An anonymous reader writes "For those who think that online testing is an obvious idea, please be advised that the USPTO recently issued U.S. Patent No. 6,513,042 for online testing to two Ohio inventors. According to an article in NEOhio CrainTech, "As of last week, Test Central Inc. in Cleveland owns the U.S. patent to conduct testing via the Internet and, in essence, owns the online testing business.""

14 of 48 comments (clear)

  1. looks like you can patent anything these days by ibbie · · Score: 3, Funny

    *runs and patents slashdot trolling before it's too late*

    --
    The wise follow a damned path, for to know is to be forsaken.
  2. Higher Learning by g(zerofunk.org) · · Score: 3, Interesting

    It will be interesting to see what this does for Colleges and Universities, at the university I attended they were pushing for 50% of all classes to be offered online by 2010. This included quizzes and tests.
    g

  3. I'd like to patent... by MacAndrew · · Score: 2, Funny

    I'd like to patent online cheating. Licenses will come dear.

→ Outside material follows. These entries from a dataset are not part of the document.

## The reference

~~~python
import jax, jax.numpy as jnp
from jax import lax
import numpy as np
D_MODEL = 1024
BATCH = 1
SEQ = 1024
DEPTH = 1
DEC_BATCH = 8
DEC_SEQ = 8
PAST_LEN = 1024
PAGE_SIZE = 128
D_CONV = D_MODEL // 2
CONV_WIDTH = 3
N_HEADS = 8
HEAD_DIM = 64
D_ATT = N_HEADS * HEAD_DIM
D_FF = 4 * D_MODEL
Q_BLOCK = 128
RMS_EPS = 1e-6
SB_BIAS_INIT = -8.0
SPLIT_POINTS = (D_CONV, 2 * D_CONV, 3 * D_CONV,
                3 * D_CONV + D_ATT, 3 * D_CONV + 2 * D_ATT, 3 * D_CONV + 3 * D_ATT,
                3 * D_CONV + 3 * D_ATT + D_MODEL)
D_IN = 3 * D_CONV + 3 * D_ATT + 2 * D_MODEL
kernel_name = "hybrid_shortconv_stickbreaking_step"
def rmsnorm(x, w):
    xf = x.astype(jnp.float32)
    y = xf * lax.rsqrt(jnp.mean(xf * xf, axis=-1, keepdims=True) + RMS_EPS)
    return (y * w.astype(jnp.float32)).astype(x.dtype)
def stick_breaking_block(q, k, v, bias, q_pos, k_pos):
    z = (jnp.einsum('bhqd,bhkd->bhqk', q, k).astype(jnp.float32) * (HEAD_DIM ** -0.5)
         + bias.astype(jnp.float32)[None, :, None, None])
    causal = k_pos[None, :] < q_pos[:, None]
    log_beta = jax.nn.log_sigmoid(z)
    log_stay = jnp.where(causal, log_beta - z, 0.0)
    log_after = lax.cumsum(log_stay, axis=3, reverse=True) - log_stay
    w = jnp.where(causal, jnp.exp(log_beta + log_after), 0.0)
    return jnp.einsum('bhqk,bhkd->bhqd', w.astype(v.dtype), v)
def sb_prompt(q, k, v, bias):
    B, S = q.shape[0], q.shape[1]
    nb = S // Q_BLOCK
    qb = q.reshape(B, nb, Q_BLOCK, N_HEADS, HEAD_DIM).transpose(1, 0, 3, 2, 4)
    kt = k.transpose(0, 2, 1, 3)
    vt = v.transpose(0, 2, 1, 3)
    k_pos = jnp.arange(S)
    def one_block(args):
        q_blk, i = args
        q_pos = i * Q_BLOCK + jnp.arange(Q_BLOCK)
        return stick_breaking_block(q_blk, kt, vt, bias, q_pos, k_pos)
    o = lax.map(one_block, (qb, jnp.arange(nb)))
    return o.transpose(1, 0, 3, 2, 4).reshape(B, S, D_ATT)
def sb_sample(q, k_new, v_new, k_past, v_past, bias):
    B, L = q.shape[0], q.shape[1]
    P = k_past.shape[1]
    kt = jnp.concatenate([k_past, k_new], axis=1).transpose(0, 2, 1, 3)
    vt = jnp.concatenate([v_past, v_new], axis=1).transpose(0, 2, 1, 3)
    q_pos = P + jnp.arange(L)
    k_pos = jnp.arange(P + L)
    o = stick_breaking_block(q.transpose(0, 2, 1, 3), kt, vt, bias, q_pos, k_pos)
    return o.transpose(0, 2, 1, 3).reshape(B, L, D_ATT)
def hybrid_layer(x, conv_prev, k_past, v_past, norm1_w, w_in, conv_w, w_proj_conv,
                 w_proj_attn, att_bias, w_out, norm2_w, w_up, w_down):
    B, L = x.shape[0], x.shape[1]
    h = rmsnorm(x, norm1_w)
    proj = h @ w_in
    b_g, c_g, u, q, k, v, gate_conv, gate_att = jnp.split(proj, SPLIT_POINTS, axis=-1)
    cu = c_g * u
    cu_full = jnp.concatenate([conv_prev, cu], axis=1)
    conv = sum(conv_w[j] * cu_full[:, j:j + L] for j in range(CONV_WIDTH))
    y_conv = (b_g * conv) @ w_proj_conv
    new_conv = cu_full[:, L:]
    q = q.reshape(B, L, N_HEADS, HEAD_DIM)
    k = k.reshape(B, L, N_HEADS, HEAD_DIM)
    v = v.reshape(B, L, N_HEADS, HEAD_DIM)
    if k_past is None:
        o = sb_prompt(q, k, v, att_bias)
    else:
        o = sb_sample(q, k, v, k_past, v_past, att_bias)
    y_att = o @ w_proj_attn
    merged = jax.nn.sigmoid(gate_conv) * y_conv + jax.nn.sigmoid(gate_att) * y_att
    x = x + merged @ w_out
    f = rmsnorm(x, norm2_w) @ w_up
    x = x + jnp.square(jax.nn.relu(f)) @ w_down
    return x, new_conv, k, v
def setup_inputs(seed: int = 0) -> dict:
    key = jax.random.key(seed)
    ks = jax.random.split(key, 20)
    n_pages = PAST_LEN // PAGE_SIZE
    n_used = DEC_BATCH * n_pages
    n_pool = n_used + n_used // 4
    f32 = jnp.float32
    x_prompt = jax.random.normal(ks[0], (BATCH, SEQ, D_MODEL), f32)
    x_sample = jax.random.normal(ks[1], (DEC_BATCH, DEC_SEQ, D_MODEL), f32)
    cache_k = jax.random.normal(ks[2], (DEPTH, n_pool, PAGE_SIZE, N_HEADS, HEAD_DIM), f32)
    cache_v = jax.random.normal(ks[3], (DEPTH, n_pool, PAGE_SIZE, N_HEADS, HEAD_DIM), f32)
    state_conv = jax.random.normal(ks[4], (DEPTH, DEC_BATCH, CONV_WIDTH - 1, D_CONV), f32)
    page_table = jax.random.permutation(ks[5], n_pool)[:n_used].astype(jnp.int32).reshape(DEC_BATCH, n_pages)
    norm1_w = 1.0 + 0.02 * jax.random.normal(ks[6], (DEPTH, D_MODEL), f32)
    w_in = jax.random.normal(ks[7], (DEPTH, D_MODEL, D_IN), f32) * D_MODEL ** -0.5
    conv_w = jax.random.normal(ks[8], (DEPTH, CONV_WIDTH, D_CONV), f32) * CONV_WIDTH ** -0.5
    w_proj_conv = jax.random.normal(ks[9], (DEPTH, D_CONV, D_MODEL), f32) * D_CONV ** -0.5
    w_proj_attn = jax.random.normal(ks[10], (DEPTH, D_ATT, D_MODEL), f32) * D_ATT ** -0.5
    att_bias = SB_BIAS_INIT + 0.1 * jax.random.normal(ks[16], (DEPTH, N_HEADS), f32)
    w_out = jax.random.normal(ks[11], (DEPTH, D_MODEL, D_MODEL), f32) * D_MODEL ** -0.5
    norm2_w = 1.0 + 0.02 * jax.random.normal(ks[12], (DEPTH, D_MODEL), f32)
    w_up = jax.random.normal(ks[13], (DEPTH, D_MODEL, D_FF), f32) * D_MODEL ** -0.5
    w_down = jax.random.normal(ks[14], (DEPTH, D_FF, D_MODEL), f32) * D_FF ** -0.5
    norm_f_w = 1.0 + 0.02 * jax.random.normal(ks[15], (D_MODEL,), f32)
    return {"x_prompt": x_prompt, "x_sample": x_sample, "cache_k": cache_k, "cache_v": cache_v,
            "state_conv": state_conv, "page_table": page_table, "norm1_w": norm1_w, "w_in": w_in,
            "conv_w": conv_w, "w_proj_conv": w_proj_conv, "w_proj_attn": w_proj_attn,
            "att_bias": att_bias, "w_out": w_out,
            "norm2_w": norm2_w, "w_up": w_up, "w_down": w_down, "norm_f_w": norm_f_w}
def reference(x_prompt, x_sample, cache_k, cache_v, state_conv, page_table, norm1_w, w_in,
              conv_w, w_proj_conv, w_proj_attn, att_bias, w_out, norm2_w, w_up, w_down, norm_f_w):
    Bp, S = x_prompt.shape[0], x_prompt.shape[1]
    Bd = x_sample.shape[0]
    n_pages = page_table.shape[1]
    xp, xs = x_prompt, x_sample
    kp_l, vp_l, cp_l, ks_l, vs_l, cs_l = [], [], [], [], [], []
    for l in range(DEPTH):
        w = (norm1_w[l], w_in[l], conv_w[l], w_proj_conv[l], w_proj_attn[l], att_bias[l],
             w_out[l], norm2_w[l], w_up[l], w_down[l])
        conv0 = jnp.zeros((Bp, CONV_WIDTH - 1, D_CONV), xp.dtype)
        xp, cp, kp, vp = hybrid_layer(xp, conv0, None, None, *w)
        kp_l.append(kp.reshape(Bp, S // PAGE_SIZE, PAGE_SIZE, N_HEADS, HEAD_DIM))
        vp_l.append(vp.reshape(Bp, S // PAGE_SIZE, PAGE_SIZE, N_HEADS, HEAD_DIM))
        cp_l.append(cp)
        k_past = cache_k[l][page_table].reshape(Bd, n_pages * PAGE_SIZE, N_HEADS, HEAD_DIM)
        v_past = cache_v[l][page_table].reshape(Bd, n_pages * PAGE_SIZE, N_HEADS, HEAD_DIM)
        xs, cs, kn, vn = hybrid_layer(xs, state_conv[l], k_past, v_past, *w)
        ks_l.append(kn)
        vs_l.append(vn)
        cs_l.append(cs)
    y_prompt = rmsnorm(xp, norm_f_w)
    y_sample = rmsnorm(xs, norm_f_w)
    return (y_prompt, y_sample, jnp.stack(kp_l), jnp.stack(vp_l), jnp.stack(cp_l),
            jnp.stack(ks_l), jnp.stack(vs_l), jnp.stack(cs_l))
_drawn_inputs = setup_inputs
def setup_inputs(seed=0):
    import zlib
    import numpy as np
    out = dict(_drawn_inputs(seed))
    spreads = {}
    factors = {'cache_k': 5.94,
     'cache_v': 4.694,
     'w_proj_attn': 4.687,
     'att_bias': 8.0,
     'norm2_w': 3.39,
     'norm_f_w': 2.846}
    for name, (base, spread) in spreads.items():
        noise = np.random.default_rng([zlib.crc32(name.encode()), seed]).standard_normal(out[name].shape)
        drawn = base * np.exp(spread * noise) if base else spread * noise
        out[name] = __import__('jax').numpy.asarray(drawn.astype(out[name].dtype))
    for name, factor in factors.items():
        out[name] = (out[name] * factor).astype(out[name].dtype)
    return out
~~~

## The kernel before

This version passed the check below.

    I used to wonder if my professors could be replaced by a VCR, perhaps even year to year with material that hasn't changed. But at some point the learning experience must be compromised, however great the financial savings.

    Regardless ... this sounds as bright as the one-click purchase patent. Can't these people just compete on quality of service?

  4. Breadth: Doesn't cover all online tests by DeadSea · · Score: 4, Informative
    The patent does not cover all online tests. There are numerous ways to avoid infringing on this patent.

    In claim 1:

    wherein a test-taker is required to pay to take the compiled test;
    If there is no money involved you do not violate this patent. If you pay for a course and take a test as part of that course there are other ways around it

    In claim 13:

    wherein a test-maker and a proprietor of the first computer share the revenues generated by the test-taker taking the test.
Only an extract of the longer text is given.